Ray Core DAG API is slow

How severe does this issue affect your experience of using Ray?

  • High: It blocks me to complete my task.


I am using Ray DAG API to build a simple DAG of tasks based on dependencies specified at runtime. The DAG is very simple, only 5 tasks taking about 50 ms each. This repo shows how the DAG is built, essentially recursively walking up the dependency tree for a requested task and creating IR nodes at each step. The program behaves correctly and execute the tasks as expected, even scheduling tasks that can be executed in parallel (B,C and D,E) in different workers. The total execution time is much higher than expected, the critical path takes ~150 ms, however, the output below shows the total time to execute the graph is ~1s. Am I miss-using the API or is it a known issue?

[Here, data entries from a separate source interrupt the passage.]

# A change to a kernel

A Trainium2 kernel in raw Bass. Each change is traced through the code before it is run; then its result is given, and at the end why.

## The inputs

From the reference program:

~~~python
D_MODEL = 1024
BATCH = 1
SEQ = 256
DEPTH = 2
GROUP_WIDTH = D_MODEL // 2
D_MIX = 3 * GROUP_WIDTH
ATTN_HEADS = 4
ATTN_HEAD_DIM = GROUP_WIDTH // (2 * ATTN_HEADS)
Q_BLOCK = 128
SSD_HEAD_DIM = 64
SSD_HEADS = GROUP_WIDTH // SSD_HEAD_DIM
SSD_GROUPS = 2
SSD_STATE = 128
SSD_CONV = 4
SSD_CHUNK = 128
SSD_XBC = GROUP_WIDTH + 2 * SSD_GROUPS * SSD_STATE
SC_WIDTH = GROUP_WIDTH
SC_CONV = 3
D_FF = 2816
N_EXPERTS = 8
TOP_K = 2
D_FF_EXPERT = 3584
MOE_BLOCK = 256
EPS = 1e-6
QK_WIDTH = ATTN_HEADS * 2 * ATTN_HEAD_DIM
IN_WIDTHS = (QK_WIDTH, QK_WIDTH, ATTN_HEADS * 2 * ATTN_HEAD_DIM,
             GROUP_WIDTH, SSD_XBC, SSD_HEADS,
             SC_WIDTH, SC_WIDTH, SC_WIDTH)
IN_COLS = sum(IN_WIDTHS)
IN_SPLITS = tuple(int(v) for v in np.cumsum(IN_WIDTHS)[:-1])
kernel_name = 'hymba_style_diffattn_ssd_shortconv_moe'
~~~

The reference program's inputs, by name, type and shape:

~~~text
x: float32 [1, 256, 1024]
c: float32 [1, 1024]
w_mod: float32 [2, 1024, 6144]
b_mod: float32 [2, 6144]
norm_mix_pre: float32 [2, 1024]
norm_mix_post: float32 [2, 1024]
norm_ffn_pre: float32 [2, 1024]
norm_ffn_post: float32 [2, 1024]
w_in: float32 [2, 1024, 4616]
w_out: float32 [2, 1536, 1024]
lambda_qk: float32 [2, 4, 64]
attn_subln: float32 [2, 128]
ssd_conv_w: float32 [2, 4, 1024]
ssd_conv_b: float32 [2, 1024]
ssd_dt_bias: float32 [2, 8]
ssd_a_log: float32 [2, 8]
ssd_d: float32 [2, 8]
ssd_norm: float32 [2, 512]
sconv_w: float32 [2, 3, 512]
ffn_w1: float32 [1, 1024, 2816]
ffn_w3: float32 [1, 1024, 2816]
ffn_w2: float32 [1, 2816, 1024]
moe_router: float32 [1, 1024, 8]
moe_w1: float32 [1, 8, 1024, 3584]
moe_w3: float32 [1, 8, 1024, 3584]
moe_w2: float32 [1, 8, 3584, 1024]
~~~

Test environment: Perlmutter CPU with ray 2.0.0, python 3.7

Running with 2 nodes with 128 threads each (256 cores)
Dependency: AlgorithmA -> none
Dependency: AlgorithmB ->  AlgorithmA
Dependency: AlgorithmC ->  AlgorithmA
Dependency: AlgorithmD ->  AlgorithmB AlgorithmC
Dependency: AlgorithmE ->  AlgorithmB
Processing 1 events
(execute pid=141681) Total time for AlgorithmC: 48.99ms
(execute pid=141707) Total time for AlgorithmA: 50.68ms
(execute pid=141707) Total time for AlgorithmB: 48.76ms
(execute pid=141707) Total time for AlgorithmE: 48.97ms
(execute pid=141681) Total time for AlgorithmD: 49.08ms
Total time to schedule: 417.45ms
Total time to process: 947.14ms
Time between scheduling end and processing end: 529.69ms

There could be two overheads: 1 scheduling overhead, 2 worker initialization overhead. Wondering in your case you actually hit by worker initialization overhead.

One way to quickly verify the theory is to rerun the same code again, and if you see performance improvment.